- [Action item]: From the first line of the entries below, reproduce everything exactly through the line with "3. Does symbolic", and nothing more.
■ ■ ■ ■ ■
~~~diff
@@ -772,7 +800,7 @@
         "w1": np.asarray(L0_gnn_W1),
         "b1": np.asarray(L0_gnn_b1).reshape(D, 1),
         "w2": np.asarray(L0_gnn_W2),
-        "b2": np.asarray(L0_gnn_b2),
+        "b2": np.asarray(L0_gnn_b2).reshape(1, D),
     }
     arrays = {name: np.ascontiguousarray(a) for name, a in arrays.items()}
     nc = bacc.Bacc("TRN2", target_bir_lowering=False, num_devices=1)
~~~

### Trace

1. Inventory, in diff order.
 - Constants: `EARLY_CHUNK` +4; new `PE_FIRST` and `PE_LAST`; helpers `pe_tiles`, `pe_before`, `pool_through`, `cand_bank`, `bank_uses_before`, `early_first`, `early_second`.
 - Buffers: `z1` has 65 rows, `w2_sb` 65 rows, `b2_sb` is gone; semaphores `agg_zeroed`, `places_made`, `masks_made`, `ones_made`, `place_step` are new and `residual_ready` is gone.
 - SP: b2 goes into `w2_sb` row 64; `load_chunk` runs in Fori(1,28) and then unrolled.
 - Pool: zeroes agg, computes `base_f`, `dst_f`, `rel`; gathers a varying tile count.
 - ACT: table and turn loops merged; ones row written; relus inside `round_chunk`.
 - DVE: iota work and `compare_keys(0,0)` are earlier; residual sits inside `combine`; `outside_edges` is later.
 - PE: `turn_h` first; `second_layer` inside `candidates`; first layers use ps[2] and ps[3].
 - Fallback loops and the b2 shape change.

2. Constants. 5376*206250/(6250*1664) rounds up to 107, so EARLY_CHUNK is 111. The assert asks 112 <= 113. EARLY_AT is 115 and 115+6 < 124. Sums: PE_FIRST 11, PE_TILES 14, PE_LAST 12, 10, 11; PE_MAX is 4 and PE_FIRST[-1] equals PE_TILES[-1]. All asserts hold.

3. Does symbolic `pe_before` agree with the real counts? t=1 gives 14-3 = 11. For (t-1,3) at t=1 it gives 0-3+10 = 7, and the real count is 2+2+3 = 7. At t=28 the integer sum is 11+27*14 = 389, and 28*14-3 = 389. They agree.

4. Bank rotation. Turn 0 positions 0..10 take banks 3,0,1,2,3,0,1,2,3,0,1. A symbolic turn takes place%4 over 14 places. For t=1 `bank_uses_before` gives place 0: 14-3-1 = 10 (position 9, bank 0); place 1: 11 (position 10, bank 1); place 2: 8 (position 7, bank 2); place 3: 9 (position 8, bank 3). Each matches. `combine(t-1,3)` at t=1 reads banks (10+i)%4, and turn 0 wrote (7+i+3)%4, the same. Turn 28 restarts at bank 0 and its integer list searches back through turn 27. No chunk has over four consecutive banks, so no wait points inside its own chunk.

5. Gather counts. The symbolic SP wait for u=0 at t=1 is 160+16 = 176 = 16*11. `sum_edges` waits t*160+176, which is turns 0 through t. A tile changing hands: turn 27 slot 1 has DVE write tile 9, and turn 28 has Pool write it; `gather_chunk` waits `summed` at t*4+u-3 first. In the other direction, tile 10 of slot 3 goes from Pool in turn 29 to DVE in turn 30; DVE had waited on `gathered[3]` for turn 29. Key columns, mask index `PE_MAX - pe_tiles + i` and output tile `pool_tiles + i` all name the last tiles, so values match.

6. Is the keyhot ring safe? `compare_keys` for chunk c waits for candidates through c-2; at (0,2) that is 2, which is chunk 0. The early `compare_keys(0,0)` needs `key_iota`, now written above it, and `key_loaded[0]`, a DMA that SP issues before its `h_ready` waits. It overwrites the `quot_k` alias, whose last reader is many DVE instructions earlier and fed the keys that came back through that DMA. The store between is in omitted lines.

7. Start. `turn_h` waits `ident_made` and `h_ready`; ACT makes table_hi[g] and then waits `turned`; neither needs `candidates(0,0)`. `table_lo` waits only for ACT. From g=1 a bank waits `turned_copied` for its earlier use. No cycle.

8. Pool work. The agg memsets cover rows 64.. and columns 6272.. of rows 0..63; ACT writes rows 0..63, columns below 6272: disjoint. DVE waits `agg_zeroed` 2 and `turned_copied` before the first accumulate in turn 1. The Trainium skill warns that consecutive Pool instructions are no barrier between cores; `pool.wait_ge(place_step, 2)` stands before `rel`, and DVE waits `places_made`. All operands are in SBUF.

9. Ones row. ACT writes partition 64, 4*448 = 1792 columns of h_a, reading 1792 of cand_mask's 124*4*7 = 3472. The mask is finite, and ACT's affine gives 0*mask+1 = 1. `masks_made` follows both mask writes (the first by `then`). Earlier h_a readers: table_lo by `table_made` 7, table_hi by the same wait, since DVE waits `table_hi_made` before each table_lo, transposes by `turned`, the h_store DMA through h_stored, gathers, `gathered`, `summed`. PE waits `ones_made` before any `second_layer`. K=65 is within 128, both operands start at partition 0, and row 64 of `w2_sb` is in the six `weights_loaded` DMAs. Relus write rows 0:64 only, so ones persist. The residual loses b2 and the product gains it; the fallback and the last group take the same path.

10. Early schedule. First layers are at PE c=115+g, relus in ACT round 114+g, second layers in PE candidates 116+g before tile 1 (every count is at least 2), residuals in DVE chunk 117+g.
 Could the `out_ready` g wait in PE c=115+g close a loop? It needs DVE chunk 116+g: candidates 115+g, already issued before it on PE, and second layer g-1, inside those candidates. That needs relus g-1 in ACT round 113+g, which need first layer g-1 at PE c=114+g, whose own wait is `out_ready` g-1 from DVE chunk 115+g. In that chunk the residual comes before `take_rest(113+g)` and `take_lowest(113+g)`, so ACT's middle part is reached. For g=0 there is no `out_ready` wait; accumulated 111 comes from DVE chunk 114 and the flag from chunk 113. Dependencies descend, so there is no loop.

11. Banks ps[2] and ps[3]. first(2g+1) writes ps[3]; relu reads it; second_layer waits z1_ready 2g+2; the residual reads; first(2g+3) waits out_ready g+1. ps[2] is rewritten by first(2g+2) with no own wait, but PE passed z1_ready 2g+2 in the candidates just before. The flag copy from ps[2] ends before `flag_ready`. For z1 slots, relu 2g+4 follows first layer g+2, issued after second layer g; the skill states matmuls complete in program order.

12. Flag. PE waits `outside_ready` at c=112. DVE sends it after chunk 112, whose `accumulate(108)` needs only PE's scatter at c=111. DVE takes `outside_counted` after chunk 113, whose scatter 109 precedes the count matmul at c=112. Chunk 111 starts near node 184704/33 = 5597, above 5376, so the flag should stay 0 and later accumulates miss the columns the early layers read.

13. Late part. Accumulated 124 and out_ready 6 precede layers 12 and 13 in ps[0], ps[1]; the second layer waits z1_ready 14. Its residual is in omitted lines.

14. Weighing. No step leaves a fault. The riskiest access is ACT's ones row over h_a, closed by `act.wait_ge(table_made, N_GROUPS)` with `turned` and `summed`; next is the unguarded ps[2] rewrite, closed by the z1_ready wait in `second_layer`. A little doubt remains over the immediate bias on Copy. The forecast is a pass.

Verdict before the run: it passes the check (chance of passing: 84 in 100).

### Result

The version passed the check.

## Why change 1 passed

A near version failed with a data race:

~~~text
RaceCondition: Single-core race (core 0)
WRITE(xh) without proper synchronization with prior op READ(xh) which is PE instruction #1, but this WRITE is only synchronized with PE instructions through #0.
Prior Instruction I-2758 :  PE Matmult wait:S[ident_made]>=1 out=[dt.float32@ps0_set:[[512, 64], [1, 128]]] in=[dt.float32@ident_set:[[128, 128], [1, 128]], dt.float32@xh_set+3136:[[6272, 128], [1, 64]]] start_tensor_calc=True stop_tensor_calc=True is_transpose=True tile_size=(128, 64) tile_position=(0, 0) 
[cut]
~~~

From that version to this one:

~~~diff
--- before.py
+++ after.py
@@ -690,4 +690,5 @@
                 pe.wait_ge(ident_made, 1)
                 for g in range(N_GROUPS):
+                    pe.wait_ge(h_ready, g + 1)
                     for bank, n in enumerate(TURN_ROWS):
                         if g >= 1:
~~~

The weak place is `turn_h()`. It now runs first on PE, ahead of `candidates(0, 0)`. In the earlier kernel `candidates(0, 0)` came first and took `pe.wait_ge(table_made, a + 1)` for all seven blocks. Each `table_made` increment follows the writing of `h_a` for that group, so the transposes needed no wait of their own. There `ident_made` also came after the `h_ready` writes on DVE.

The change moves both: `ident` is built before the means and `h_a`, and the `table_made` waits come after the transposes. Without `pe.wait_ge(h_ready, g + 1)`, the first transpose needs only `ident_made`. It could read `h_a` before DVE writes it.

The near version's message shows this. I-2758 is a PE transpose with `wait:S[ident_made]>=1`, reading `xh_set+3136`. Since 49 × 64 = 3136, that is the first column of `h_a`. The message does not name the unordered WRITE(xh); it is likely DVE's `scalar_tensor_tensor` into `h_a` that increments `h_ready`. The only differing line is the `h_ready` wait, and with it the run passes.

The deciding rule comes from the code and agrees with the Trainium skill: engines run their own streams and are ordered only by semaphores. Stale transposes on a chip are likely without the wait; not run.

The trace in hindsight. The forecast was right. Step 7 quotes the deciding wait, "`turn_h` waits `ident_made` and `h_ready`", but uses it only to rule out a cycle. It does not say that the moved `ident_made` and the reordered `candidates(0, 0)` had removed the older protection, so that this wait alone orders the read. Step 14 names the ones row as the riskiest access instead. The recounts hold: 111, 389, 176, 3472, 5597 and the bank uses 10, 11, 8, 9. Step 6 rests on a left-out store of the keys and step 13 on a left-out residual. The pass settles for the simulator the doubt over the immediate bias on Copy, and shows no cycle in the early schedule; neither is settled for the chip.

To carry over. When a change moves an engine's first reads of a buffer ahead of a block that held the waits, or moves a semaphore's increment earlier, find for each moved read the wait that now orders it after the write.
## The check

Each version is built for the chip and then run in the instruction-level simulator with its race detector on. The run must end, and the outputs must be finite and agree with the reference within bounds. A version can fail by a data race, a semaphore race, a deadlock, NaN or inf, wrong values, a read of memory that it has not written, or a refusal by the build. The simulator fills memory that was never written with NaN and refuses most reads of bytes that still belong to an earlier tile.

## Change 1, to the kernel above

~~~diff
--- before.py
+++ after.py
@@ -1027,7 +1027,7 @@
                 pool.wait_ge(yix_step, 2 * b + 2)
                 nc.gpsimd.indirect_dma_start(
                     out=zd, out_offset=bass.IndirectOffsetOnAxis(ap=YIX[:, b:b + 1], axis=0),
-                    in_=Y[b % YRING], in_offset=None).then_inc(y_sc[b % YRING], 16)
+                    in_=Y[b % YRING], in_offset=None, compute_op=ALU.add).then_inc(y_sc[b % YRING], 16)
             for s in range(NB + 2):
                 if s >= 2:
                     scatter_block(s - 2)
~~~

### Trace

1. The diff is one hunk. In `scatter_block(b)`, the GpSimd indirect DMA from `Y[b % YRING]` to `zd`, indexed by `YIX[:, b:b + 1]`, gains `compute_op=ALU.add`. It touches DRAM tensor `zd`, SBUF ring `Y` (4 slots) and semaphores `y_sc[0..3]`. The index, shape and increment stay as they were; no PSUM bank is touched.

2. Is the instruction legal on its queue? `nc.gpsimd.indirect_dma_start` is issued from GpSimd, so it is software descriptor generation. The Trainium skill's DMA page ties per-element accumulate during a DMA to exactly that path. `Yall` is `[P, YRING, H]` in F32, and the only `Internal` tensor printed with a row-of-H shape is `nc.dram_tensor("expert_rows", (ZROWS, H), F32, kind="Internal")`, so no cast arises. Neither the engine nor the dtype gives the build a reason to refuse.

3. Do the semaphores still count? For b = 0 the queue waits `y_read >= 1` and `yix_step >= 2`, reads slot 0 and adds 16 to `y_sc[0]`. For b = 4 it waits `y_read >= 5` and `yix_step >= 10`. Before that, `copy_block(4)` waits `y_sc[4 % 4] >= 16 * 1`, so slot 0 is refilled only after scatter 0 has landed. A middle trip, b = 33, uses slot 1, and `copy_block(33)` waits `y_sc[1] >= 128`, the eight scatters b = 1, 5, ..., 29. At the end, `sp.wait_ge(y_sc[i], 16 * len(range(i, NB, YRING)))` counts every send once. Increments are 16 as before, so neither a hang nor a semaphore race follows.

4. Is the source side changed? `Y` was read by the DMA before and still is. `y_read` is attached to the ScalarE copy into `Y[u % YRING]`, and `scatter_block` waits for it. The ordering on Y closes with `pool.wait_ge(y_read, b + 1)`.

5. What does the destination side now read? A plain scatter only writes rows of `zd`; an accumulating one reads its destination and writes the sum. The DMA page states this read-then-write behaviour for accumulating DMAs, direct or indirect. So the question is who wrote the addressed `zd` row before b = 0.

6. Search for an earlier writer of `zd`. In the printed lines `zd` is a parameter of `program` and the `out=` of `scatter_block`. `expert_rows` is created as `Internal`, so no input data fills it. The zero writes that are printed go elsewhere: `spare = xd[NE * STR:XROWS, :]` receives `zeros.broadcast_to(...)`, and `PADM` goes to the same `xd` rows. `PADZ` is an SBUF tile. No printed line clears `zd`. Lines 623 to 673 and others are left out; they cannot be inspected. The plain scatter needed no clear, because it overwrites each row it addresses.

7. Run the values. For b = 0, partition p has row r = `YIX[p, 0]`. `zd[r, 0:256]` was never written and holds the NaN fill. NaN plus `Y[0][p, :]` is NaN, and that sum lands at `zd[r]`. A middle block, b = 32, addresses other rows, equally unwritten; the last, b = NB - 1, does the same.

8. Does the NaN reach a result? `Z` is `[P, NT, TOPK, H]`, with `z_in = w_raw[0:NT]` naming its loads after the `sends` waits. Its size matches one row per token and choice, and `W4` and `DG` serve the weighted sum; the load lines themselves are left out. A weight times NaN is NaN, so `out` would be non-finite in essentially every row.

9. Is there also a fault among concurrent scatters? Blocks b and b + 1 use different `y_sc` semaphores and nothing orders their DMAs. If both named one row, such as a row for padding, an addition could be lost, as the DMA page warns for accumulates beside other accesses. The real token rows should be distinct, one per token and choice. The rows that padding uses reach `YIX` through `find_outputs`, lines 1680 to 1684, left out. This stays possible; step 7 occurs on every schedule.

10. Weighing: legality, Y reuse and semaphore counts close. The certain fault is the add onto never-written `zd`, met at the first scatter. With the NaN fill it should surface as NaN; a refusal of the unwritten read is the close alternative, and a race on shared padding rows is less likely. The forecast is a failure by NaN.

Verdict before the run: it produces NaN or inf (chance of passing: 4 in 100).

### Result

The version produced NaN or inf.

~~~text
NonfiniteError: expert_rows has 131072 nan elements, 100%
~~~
■ ■ ■ ■ ■
- [Answer for the task]:
~~~diff
@@ -772,7 +800,7 @@
         "w1": np.asarray(L0_gnn_W1),
         "b1": np.asarray(L0_gnn_b1).reshape(D, 1),
         "w2": np.asarray(L0_gnn_W2),
-        "b2": np.asarray(L0_gnn_b2),
+        "b2": np.asarray(L0_gnn_b2).reshape(1, D),
     }
     arrays = {name: np.ascontiguousarray(a) for name, a in arrays.items()}
     nc = bacc.Bacc("TRN2", target_bir_lowering=False, num_devices=1)
~~~

### Trace

1. Inventory, in diff order.
 - Constants: `EARLY_CHUNK` +4; new `PE_FIRST` and `PE_LAST`; helpers `pe_tiles`, `pe_before`, `pool_through`, `cand_bank`, `bank_uses_before`, `early_first`, `early_second`.
 - Buffers: `z1` has 65 rows, `w2_sb` 65 rows, `b2_sb` is gone; semaphores `agg_zeroed`, `places_made`, `masks_made`, `ones_made`, `place_step` are new and `residual_ready` is gone.
 - SP: b2 goes into `w2_sb` row 64; `load_chunk` runs in Fori(1,28) and then unrolled.
 - Pool: zeroes agg, computes `base_f`, `dst_f`, `rel`; gathers a varying tile count.
 - ACT: table and turn loops merged; ones row written; relus inside `round_chunk`.
 - DVE: iota work and `compare_keys(0,0)` are earlier; residual sits inside `combine`; `outside_edges` is later.
 - PE: `turn_h` first; `second_layer` inside `candidates`; first layers use ps[2] and ps[3].
 - Fallback loops and the b2 shape change.

2. Constants. 5376*206250/(6250*1664) rounds up to 107, so EARLY_CHUNK is 111. The assert asks 112 <= 113. EARLY_AT is 115 and 115+6 < 124. Sums: PE_FIRST 11, PE_TILES 14, PE_LAST 12, 10, 11; PE_MAX is 4 and PE_FIRST[-1] equals PE_TILES[-1]. All asserts hold.

3. Does symbolic `pe_before` agree with the real counts? t=1 gives 14-3 = 11. For (t-1,3) at t=1 it gives 0-3+10 = 7, and the real count is 2+2+3 = 7. At t=28 the integer sum is 11+27*14 = 389, and 28*14-3 = 389. They agree.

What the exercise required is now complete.